De conformidade com o v. acórdão que rendeu ensejo à instauração do incidente, a inconstitucionalidade decorreria do desrespeito ao teor das normas de garantia previstas no art. 7º da Constituição da República, em especial aquelas de natureza pecuniária, decorrentes da existência de vínculo “empregatício” entre o policial temporário e o Poder Público.
Pois bem.
De acordo com o art. 22 XXI da CR/88, é competência da União legislar sobre “normas gerais de organização, efetivos, material bélico, garantias, convocação e mobilização das polícias militares e corpos de bombeiros militares”.
À competência privativa da União para edição de regras gerais a respeito do funcionamento das Polícias Militares e Corpos de Bombeiros Militares, entretanto, associa-se a competência dos Estados-membros para se desincumbir de seu dever de prestar os serviços e os meios para a realização da segurança pública, bem como, através de lei própria, disciplinar a organização e o funcionamento dos órgãos responsáveis pela referida atividade (cf. art. 144 caput e § 7º, c.c. o art. 25 § 1º da CR/88).
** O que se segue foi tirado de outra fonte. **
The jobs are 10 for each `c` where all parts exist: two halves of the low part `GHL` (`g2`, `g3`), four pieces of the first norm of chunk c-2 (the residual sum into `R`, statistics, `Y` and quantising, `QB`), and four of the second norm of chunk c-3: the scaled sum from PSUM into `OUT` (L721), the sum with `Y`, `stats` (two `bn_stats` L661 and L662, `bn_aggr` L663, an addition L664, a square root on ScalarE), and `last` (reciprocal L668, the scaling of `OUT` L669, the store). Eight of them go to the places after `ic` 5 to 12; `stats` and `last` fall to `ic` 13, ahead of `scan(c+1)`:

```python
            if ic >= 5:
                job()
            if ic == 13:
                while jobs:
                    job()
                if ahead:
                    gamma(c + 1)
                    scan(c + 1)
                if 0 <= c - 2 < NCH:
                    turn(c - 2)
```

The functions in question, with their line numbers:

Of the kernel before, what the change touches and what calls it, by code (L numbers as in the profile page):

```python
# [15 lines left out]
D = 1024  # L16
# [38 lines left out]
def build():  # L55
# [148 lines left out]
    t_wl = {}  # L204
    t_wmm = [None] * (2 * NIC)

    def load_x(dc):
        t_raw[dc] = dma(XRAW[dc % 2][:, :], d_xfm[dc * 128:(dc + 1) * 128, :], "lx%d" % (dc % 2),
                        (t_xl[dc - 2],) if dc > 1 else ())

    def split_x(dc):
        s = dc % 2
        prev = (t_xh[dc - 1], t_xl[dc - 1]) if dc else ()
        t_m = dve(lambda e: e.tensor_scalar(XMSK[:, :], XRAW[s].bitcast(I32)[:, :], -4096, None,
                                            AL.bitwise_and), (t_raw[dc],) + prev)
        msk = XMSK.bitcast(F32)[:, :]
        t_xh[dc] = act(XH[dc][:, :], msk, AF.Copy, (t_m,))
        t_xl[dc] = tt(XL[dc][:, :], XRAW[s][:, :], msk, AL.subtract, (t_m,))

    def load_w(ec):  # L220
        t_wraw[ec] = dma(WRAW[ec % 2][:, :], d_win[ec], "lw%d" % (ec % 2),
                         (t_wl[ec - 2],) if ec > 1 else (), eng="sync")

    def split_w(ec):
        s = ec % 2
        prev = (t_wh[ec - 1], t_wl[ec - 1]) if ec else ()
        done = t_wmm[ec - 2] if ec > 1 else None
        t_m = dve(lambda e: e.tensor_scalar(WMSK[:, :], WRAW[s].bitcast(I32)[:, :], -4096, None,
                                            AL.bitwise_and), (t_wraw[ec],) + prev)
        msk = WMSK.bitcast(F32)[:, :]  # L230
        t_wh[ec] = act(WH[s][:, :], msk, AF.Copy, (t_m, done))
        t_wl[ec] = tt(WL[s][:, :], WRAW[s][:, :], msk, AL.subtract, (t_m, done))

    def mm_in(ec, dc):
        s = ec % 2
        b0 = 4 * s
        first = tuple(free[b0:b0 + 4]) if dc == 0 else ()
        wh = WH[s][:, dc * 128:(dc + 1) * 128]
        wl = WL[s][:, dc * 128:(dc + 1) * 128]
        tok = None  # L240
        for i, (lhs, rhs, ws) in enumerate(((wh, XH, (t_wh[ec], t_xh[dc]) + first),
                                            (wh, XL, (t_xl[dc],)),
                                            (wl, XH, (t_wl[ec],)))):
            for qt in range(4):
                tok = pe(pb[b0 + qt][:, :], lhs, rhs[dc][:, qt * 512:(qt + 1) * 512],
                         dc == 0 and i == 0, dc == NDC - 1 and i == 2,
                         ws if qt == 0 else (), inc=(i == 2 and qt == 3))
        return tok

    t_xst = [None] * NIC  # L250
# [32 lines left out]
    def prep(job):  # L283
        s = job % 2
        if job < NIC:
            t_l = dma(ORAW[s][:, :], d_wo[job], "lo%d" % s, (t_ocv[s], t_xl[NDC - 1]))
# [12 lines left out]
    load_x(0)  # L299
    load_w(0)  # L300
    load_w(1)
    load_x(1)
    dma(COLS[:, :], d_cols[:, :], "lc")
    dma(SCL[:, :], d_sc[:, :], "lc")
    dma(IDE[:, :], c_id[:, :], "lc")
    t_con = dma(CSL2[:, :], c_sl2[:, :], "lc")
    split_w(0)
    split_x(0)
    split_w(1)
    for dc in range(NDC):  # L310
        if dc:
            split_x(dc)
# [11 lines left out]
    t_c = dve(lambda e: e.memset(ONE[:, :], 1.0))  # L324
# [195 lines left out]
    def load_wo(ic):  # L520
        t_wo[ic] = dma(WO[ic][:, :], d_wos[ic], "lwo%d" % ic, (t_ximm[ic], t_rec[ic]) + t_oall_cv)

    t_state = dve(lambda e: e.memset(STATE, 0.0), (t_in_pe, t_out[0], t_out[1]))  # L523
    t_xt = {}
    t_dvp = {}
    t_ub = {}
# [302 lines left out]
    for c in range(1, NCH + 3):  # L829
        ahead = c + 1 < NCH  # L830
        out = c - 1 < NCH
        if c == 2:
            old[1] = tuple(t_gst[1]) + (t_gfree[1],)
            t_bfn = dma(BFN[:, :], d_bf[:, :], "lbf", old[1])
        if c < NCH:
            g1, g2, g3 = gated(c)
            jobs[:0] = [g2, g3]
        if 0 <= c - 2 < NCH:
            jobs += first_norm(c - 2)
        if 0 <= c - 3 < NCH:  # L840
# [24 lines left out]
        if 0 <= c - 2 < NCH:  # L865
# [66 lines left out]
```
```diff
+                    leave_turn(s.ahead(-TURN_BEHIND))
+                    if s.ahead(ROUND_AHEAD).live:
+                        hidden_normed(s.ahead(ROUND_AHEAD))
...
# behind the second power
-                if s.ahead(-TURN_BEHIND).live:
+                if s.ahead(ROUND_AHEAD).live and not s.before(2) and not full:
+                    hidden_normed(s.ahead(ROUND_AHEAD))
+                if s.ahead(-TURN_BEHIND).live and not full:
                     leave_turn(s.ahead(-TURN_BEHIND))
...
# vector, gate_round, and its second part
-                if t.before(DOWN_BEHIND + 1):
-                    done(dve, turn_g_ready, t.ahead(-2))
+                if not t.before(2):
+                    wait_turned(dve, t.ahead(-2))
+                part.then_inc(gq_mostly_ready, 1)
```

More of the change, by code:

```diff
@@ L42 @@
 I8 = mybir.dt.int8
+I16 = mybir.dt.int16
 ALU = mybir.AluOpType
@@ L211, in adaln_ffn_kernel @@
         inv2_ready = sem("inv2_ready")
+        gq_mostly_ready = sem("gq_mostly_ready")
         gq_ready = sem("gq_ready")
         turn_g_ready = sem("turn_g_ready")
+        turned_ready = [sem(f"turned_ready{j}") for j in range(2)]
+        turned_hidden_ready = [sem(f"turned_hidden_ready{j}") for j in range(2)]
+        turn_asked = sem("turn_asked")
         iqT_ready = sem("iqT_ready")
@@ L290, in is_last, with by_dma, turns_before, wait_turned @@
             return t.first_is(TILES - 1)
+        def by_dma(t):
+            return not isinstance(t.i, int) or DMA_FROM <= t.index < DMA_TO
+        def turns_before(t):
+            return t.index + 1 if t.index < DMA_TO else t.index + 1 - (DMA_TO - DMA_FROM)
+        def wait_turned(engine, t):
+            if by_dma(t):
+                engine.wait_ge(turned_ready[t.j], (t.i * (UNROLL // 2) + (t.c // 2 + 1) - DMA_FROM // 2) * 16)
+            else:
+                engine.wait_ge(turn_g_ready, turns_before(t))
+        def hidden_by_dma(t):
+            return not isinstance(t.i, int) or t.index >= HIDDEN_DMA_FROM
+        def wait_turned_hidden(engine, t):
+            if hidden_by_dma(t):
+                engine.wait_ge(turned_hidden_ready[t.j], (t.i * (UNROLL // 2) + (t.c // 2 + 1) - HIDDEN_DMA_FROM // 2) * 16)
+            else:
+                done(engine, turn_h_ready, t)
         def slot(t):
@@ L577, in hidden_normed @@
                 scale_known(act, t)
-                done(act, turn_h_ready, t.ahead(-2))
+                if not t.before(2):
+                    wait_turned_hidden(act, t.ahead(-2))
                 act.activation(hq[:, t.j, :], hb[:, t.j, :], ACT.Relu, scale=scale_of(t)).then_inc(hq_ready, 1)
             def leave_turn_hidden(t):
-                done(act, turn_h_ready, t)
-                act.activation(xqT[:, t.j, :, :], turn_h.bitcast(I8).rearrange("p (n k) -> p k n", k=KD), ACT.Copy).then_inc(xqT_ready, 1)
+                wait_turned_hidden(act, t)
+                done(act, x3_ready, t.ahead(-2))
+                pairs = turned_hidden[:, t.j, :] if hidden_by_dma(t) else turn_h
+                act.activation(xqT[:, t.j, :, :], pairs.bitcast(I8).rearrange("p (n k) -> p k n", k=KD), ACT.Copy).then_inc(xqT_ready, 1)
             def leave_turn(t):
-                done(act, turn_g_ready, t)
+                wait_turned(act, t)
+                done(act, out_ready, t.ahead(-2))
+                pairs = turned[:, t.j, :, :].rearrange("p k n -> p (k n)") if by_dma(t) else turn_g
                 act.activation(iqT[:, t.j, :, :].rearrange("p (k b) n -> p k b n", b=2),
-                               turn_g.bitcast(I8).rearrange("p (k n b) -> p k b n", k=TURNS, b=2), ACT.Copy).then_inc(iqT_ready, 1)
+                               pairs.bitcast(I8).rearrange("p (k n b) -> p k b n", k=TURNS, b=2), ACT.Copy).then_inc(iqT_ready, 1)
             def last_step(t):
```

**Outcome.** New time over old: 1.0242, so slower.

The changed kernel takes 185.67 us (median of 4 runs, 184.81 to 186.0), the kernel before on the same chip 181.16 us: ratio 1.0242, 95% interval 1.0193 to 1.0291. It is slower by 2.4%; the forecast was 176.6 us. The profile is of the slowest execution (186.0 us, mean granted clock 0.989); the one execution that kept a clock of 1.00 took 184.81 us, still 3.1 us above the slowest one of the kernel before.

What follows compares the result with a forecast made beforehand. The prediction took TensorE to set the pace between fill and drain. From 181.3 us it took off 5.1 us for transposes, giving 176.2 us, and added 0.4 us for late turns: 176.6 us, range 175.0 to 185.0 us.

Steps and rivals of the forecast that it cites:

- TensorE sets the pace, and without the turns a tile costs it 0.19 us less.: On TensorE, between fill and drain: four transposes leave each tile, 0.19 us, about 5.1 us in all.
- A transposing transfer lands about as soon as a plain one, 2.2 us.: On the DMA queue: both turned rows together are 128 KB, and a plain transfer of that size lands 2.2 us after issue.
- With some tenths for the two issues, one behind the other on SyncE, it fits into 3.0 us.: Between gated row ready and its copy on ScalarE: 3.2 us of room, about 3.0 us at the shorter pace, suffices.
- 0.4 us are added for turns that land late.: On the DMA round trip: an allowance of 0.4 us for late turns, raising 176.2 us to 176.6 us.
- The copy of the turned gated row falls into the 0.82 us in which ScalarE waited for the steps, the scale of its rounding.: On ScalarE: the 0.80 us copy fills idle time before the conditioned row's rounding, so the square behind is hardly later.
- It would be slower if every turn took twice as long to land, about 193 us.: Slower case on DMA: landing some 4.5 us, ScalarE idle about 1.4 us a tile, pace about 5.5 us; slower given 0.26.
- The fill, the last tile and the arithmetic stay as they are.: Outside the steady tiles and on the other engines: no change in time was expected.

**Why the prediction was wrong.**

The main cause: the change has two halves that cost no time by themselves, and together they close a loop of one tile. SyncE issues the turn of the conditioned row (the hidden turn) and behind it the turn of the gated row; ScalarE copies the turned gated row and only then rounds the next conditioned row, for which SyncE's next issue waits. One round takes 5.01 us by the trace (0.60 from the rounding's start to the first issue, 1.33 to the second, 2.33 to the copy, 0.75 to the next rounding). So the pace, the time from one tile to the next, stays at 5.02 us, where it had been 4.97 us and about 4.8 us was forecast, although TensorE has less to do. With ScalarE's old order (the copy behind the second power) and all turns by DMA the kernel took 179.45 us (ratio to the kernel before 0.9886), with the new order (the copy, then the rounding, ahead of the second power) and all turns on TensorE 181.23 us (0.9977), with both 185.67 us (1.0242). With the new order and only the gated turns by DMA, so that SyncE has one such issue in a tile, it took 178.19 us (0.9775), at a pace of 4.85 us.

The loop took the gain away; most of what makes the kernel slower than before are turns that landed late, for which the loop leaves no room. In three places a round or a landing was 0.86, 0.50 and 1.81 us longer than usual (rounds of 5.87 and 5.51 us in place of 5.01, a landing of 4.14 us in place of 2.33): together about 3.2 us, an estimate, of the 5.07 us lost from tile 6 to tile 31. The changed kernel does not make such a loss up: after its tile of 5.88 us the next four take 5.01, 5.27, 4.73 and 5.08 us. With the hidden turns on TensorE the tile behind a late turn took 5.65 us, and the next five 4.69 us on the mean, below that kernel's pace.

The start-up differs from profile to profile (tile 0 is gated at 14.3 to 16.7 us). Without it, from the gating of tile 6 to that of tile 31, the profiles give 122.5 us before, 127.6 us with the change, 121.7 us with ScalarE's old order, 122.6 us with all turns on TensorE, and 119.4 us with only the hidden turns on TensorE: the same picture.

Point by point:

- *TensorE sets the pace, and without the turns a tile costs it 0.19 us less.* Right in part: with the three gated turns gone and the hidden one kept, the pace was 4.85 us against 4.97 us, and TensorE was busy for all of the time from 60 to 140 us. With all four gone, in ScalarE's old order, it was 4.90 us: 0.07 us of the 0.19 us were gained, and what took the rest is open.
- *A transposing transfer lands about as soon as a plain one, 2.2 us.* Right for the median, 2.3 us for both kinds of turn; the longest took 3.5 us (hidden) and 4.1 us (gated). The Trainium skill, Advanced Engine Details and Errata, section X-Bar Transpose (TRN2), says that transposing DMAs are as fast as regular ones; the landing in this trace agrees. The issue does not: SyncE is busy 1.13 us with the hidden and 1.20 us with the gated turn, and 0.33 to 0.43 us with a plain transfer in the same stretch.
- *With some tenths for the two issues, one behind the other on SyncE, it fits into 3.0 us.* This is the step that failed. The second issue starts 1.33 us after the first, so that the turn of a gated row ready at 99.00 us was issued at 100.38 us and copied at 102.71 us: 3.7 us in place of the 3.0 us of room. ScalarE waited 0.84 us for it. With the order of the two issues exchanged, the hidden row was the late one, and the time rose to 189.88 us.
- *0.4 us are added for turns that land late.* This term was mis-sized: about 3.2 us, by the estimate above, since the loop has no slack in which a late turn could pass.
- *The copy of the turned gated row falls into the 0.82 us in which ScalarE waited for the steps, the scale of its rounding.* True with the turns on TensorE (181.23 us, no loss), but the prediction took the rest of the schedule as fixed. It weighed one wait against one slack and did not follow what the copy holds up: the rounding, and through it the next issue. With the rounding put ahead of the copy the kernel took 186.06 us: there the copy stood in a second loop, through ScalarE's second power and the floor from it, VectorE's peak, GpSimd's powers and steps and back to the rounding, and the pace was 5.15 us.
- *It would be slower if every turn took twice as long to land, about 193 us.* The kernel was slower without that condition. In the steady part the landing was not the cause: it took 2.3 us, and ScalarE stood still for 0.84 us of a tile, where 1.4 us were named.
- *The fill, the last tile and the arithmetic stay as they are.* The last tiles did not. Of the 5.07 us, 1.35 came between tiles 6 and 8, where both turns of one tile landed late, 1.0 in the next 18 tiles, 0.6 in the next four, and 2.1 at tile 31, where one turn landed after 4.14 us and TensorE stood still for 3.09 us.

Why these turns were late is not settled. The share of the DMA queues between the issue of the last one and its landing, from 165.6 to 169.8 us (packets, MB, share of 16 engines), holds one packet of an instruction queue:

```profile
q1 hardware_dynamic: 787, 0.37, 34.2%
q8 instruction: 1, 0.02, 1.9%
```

Assim, é possível afirmar que cabe efetivamente à União legislar, de forma geral, a respeito do regime jurídico dos servidores militares, visto que, nos termos do art. 142 § 3º X na CR/88, a lei disporá, entre outras coisas, sobre “os direitos, os deveres, a remuneração, as prerrogativas e outras situações especiais dos militares”. Cabe-lhe, ainda, traçar as diretrizes a serem observadas pelos Estados-membros na regulamentação do regime daqueles que integram as corporações policiais estaduais, como visto, por força do disposto no art. 22 XXI da CR/88.
No exercício dessas competências, foram editados os dois atos normativos questionados no presente incidente, ou seja, a Lei Federal nº 10.029/00, e a Lei Estadual nº 11.024/02.
Nos limites de sua competência, pode o Estado de São Paulo, assim, legislar a respeito do regime jurídico dos servidores públicos, entre os quais se incluem os servidores militares (integrantes da Polícia Militar e Corpo de Bombeiros do Estado de São Paulo).
Anote-se, a propósito, que a iniciativa na matéria é reservada pela Constituição Bandeirante, expressamente, ao Chefe do Executivo Estadual. O art. 25 § 2º n. 5 da Carta Paulista determina caber ao Governador do Estado a iniciativa de lei sobre “militares, seu regime jurídico, provimento de cargos, promoções, estabilidade, remuneração, reforma e transferência para inatividade, bem como a fixação ou alteração do efetivo da Polícia Militar”.
Não há dúvida, destarte, quanto à possibilidade de edição de lei federal fixando normas gerais e lei estadual, tratando do regime jurídico dos servidores militares. Resta saber se, ao legitimamente valer-se de sua competência legislativa, tanto o legislador federal como o estadual, editaram leis materialmente inconstitucionais.
Nos termos em que foi prevista a contratação de “Serviço Auxiliar Voluntário” pela Polícia Militar do Estado, chega-se à conclusão de que essa modalidade de ingresso no serviço público apresenta certa similaridade com a hipótese de contratação temporária de servidores públicos civis.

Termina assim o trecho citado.